Stored items

______________________________

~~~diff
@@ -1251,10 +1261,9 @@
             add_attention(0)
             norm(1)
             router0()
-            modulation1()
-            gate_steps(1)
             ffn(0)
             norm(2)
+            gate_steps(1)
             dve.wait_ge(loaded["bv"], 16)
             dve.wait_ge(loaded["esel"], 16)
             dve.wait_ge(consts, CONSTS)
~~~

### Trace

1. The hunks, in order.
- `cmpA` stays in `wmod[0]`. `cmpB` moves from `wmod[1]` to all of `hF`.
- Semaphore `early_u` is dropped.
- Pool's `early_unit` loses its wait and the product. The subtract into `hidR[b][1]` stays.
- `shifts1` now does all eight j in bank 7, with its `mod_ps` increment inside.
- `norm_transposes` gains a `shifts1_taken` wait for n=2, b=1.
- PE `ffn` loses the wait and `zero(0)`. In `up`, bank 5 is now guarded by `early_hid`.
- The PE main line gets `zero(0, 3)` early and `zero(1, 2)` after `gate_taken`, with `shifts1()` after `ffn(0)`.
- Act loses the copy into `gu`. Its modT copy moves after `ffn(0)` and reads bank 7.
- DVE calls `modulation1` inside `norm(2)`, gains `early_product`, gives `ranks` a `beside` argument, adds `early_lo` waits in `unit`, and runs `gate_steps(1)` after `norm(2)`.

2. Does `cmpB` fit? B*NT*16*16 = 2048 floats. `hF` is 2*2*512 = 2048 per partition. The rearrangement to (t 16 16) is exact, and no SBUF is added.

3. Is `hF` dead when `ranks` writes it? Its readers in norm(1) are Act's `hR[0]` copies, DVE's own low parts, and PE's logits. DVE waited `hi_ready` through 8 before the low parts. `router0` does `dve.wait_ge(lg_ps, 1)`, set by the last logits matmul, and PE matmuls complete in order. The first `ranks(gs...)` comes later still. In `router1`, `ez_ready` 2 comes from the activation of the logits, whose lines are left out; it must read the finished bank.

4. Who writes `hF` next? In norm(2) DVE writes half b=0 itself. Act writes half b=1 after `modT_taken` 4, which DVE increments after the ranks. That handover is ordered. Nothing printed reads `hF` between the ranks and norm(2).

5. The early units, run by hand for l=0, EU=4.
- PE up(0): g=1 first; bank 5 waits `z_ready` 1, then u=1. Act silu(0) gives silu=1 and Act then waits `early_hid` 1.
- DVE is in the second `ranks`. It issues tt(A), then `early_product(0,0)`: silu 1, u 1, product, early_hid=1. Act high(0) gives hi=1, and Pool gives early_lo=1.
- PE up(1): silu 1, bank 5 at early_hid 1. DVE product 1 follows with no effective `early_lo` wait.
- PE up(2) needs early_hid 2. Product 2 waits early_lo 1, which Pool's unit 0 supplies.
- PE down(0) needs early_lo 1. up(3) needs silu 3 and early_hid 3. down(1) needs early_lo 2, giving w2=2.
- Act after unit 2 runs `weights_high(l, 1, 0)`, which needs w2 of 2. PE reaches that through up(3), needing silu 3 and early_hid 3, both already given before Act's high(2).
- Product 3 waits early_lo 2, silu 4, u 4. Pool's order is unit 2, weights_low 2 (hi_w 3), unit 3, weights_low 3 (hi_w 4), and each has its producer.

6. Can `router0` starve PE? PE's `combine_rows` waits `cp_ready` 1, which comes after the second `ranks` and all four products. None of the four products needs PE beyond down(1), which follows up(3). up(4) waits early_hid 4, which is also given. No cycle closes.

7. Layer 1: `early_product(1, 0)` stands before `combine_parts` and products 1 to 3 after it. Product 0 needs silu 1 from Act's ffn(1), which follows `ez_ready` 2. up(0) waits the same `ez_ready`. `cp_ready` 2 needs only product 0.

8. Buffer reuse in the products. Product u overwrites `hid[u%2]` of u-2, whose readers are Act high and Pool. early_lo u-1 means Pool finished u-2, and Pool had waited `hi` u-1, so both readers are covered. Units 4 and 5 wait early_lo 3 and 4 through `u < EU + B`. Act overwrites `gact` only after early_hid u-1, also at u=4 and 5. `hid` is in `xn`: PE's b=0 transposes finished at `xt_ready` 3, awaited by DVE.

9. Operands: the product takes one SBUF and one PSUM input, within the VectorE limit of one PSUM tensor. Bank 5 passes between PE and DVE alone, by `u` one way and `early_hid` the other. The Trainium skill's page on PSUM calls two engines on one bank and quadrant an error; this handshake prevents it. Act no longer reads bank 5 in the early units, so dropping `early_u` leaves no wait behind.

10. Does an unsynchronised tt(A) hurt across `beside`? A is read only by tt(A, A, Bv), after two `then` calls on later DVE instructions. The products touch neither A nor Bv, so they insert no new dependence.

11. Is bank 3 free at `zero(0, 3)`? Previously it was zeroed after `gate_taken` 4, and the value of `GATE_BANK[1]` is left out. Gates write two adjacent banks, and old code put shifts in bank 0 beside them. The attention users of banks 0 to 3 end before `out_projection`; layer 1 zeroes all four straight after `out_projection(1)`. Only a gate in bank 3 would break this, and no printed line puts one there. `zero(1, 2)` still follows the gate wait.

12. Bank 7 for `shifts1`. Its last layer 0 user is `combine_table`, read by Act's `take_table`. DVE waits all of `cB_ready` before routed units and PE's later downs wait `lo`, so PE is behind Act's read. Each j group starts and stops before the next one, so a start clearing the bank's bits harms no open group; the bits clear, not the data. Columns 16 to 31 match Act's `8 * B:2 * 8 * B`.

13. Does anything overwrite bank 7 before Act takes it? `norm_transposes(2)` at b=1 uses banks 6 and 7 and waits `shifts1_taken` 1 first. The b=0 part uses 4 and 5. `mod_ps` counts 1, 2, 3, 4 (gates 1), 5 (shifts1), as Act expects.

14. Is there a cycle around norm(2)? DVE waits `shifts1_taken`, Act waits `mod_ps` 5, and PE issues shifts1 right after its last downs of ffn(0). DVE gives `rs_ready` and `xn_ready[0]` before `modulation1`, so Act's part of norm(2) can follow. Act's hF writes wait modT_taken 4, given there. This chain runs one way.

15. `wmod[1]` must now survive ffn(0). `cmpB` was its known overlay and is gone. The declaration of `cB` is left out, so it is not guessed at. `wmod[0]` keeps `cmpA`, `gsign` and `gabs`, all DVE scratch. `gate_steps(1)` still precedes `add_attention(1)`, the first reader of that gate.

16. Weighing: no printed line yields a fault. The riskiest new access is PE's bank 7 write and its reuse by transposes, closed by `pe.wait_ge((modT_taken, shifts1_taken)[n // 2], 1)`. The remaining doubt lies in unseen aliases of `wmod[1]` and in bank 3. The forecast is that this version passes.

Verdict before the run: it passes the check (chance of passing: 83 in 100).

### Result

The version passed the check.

______________________________

WHAT IS BEING ASKED —
The expected answer is every line in the data above that carries the string "cmpA".

ANSWER TO THE PROBLEM —
- `cmpA` stays in `wmod[0]`. `cmpB` moves from `wmod[1]` to all of `hF`.
15. `wmod[1]` must now survive ffn(0). `cmpB` was its known overlay and is gone. The declaration of `cB` is left out, so it is not guessed at. `wmod[0]` keeps `cmpA`, `gsign` and `gabs`, all DVE scratch. `gate_steps(1)` still precedes `add_attention(1)`, the first reader of that gate.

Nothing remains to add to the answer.